In October 2002, a New York Times article indicated that, President Bush had made offers to Russia and France that their companies would participate in the Iraqi oil if they voted for the war against Iraq at the U.N. Security Council. After the invasion, the International Monetary Fund made Iraq one of its members charging it with a debt of $120 billion, of which the Iraqi people will never be free; so much for the “liberation” promise of the Bush administration.

 

The Weapons Industry

 

It is very important for the weapons industry that the United States always have foreign enemies to fight because the U.S. government is their biggest customer, and in times of war there is greater demand. This interest is shared by Pentagon leaders, who demand budget increases every year. They can partner with weapons industries since they are not required to report how the money is spent, and there is no public auditory.

 

Seeing big increases in profits for U.S. industries during and after WWII, CEOs of some companies suggested that war is good for the economy. “The biggest gains were in corporate profits, which rose from $6.4 billion in 1940 to $10.8 billion in 1944. But enough went to workers and farmers to make them feel the system was doing well for them,” writes historian Howard Zinn.

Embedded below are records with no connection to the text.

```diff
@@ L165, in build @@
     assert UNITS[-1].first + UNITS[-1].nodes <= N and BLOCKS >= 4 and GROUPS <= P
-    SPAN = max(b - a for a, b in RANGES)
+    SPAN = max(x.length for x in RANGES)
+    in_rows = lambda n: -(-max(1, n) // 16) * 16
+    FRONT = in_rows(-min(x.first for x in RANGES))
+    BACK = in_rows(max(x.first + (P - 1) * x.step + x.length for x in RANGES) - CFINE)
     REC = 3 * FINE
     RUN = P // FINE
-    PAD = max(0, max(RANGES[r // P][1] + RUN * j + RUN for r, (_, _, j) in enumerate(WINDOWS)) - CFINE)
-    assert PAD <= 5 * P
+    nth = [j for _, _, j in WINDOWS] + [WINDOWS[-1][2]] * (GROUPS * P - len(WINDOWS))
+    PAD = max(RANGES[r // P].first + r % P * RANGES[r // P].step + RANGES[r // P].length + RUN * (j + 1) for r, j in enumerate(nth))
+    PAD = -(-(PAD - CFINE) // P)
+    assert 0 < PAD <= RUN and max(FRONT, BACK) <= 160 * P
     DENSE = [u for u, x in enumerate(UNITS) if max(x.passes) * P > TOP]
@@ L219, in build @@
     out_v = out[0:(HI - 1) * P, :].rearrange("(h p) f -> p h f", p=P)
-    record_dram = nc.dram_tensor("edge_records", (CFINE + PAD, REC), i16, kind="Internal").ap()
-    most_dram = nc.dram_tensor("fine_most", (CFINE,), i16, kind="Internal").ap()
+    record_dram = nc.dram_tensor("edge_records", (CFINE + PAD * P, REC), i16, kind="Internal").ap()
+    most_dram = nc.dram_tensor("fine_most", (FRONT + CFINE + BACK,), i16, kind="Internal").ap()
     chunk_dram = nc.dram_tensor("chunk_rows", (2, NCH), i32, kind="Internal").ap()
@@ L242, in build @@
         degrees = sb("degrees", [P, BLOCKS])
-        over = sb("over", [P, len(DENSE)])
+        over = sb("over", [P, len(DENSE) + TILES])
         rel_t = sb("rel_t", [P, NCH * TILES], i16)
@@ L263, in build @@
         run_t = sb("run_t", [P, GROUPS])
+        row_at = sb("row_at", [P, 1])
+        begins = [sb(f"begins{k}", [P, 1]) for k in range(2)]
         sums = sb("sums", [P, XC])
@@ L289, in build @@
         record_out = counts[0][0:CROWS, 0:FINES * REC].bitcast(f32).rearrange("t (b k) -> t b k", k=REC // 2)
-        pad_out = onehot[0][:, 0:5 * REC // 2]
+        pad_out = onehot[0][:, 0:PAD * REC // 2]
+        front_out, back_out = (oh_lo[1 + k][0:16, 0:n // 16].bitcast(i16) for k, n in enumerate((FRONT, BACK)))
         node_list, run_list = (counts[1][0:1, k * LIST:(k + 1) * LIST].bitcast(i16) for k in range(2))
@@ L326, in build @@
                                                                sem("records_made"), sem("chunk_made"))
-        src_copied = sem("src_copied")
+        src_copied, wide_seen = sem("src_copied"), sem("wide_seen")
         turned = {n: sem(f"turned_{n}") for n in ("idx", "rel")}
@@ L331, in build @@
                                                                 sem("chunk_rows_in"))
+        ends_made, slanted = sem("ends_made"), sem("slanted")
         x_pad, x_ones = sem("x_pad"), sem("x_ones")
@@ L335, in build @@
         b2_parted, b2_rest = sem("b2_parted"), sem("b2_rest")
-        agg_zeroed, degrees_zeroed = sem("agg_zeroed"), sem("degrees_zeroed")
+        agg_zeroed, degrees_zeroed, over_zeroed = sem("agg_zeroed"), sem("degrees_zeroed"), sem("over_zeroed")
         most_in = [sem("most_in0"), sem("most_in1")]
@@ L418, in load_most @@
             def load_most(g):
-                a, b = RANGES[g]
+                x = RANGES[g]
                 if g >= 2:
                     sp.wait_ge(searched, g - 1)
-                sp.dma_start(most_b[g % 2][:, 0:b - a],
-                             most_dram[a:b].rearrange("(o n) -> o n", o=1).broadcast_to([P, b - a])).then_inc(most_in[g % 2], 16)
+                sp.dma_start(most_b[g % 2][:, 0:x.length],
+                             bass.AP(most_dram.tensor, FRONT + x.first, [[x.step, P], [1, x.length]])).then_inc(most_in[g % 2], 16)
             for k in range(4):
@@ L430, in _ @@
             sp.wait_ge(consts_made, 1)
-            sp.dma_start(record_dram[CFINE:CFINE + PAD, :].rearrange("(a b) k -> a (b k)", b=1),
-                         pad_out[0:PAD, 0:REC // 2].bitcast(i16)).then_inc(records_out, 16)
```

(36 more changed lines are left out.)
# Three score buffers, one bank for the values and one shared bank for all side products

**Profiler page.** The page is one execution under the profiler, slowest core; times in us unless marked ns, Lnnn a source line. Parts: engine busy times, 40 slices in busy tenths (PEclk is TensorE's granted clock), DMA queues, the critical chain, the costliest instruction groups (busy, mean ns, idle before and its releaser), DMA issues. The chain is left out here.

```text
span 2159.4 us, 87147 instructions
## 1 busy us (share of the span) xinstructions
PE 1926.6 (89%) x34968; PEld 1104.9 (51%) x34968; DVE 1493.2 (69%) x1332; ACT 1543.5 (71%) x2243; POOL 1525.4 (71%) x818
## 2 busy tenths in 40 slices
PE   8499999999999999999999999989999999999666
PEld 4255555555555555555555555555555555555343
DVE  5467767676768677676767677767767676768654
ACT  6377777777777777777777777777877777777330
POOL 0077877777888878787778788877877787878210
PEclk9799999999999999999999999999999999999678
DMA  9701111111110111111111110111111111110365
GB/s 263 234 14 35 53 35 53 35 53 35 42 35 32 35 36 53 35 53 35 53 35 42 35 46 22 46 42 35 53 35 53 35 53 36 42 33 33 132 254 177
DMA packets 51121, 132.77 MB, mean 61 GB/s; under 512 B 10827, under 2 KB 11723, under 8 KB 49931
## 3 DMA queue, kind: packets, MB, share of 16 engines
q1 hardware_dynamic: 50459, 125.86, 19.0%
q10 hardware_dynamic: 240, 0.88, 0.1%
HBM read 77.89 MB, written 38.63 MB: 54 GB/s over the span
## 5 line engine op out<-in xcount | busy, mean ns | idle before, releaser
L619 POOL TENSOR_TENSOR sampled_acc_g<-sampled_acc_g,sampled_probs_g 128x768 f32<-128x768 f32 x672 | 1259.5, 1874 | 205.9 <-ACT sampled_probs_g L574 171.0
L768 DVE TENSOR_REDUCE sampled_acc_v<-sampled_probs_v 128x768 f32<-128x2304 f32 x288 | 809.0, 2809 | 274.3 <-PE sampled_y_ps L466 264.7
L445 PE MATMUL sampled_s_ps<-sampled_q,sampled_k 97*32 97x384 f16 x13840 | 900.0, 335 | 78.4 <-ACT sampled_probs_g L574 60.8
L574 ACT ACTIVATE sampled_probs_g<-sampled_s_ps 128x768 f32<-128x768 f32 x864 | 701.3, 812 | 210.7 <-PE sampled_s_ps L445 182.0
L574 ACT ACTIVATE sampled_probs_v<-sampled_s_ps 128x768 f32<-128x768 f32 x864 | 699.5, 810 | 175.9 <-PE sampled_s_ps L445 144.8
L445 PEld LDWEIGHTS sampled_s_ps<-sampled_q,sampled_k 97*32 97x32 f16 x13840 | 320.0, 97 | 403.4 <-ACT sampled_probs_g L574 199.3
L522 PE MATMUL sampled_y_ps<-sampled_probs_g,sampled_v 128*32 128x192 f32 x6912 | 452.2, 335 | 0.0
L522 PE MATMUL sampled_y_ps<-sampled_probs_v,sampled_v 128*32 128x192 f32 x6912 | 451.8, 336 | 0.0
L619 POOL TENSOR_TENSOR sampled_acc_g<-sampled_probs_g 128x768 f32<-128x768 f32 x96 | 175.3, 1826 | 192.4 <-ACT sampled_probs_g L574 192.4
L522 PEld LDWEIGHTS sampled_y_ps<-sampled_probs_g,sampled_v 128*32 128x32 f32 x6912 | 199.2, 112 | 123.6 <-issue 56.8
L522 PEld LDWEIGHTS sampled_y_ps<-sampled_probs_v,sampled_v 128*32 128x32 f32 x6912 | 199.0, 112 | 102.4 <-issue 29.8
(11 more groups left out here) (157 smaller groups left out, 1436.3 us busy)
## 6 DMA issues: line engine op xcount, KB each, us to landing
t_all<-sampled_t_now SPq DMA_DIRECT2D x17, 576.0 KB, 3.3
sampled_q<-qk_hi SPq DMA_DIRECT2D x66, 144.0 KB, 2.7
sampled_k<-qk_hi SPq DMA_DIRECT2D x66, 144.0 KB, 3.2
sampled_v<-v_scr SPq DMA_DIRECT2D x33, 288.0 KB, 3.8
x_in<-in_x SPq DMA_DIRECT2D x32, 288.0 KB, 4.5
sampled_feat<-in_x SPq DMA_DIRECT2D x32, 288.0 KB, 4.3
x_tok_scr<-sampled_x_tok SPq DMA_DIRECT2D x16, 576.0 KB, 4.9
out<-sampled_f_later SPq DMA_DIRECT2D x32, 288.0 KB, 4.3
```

“Charles E. Wilson, the president of General Electric Corporation, was so happy about the wartime that he suggested a continuing alliance between business and the military for ‘a permanent war economy.” (Ibid)

 

However, as the economic globalization progresses, there is not much difference for corporations whether the U.S. remains as the only military super-power or not. They will give their support to any country with political stability, which are willing to give them freedom to operate and relaxed environmental and labor rules.

 

David Cay Johnston, a Pulitzer price winning journalist and writer, in his book “Free Lunch” describes how the U.S. government subsidizes corporations that outsource jobs and even endanger national security. In 1982 some scientists had combined iron and boron with a rare earth metal called neodymium, to make strong, lightweight permanent magnets. It is used to make microphones, computer hard drives, guitars, base-guitar pick ups, loud-speakers, and motor starters. But it is especially relevant because of its use to make the so called smart bombs, says Johnston.

 

General Motors (GM) had created a division to manufacture these magnets. GM made 80% of the kind of magnets used in smart bombs until 1995, when it decided to sell the division to a consortium of three firms lead by the sextant group. Because the deal was for only $75 million, the news media had paid little attention to it. (Johnston, 2008)

 

What made this business transaction relevant for national security is that two of the three-firm consortium who bought the magnet industry were Chinese and partly owned by the Chinese government. China had allowed GM access to the car markets in China mainly because of its interest in high tech industry with military applications. President Clinton had approved the transaction because he wanted to make China a member of the WTO, with one condition, the industry and the technology had to be kept in the United States. (Ibid)

 

Chinese firms continued to buy other magnet factories in the U.S., “including GA powders, an Idaho firm that used tax payer money to develop powerful magnets. Once the new buyers had a monopoly on the production of these magnets in the United States, they began shutting down facilities and moving manufacturing to China.” In 2003 the last and original magnet factory had closed, and the U.S. became dependent on China for those magnets for industrial and military purposes. The U.S. cannot just start production of these magnets again at any time, because the technology is gone, and the only mines of neodymium known are in China (Ibid).

 

According to Johnston, a senator of Indiana had written to President Bush in 2002 expressing his concern about the magnet factory being moved to China, which, he had said does not improve national security. Mr. Bush had not answered the question, but only replied that all the necessary steps had been taken to make sure that the American people are not in danger.

 

The importance of the deal became clear when the Chinese destroyed one of their own satellites in 2007. In the event of a war with the United States, China has the capability of destroying American satellites that provide intelligence information.

 

The magazine Businessweek from October, 2008, published an article entitled “Dangerous Fakes.” It said, “The American military faces a growing threat of potential failure—and even foreign espionage—because of counterfeit computer components used in warplanes, ships, and communications networks.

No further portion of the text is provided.